Top of Records provided

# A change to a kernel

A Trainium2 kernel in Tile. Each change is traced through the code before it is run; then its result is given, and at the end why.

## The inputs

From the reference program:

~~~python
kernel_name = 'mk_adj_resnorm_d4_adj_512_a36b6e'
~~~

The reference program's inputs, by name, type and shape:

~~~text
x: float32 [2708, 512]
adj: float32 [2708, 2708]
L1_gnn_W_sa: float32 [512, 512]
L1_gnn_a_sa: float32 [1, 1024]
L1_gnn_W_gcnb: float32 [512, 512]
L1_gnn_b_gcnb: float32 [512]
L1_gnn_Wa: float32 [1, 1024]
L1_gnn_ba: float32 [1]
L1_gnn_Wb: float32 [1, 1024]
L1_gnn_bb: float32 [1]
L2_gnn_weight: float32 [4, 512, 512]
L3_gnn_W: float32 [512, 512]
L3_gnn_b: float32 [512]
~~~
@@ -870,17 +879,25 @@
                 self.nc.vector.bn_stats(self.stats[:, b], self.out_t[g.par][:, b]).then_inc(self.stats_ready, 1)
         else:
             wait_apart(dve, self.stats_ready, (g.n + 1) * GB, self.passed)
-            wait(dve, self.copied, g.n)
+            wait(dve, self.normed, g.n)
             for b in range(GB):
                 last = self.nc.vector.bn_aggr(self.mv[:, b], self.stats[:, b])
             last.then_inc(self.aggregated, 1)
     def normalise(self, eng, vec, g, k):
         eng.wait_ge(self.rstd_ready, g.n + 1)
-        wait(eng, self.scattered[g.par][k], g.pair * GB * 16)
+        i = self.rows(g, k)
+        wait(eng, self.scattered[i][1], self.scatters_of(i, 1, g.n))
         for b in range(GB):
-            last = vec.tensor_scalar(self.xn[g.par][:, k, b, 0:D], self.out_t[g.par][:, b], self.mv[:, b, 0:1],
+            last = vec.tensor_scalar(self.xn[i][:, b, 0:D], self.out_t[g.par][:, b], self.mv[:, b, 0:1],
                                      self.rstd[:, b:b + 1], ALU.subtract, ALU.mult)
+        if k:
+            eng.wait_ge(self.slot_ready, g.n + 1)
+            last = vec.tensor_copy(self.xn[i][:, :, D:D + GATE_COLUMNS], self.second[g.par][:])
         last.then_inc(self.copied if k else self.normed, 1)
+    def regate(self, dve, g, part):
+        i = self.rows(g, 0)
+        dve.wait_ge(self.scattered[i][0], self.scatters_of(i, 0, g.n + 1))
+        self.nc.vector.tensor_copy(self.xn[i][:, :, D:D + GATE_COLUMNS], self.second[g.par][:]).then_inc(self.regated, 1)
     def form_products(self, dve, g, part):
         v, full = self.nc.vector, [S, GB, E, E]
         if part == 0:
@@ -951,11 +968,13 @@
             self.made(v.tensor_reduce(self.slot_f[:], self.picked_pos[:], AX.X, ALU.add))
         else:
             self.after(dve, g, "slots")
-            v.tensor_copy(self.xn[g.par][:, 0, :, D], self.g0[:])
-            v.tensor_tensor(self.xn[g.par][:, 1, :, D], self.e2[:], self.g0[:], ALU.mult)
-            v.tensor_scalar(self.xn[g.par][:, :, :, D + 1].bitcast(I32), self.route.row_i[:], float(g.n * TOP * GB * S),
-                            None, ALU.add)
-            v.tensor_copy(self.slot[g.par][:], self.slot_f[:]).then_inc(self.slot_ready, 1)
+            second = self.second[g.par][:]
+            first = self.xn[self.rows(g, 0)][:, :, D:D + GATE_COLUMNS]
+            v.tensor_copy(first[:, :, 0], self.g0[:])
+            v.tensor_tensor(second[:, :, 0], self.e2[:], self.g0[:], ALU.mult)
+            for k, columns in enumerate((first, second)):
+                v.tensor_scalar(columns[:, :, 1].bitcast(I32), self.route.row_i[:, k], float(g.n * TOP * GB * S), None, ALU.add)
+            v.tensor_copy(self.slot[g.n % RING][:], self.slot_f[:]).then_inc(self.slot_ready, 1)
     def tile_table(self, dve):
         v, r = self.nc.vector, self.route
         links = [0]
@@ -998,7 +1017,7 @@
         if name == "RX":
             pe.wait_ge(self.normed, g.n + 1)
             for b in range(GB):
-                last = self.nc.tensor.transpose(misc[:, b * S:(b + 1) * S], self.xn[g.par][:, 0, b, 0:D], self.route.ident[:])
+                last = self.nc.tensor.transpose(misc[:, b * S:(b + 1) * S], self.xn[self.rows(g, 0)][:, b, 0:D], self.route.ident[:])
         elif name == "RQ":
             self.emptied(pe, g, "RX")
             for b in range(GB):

Bottom of Records provided

### Goal of the exercise
Count each line above with "ident"; write only the number.

### Written response
2